■ Work to be completed:
How many of the lines below have "order" in them? Say the number and nothing more.

------ Dataset

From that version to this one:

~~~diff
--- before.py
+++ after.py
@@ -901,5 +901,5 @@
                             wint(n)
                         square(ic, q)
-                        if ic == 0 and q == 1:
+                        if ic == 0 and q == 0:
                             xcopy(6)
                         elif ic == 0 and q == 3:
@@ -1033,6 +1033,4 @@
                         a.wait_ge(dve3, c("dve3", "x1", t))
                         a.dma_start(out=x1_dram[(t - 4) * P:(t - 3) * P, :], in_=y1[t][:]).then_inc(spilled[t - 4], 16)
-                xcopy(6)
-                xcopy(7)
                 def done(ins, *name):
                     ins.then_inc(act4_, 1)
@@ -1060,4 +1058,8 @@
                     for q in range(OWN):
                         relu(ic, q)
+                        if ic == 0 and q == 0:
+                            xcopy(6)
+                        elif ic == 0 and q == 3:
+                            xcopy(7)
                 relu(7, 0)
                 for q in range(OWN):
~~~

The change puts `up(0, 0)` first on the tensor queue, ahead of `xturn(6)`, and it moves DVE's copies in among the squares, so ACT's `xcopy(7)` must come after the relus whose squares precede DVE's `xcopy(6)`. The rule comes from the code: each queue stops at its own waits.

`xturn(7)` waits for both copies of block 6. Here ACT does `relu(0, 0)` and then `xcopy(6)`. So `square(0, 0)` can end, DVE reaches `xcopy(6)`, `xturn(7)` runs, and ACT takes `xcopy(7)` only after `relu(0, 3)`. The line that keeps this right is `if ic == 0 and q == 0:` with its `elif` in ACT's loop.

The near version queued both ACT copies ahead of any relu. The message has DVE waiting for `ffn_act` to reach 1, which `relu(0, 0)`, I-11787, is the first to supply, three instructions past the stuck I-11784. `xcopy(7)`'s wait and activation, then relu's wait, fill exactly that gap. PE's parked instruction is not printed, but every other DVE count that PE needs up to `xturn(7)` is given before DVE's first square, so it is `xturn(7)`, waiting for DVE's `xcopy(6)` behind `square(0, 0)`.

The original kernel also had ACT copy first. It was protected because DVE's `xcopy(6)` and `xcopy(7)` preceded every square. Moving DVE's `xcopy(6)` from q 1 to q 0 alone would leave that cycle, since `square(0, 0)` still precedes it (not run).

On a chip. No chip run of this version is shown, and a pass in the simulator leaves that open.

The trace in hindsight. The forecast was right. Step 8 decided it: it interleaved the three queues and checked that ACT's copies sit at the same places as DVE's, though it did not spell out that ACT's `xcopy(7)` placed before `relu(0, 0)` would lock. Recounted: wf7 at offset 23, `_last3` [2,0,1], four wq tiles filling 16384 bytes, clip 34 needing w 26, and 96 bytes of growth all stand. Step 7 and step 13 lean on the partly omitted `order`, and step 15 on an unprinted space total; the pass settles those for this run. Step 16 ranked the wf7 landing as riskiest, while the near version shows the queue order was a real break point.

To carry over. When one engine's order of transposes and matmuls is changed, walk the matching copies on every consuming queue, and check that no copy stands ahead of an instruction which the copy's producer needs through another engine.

------------

■ Exercise result:
2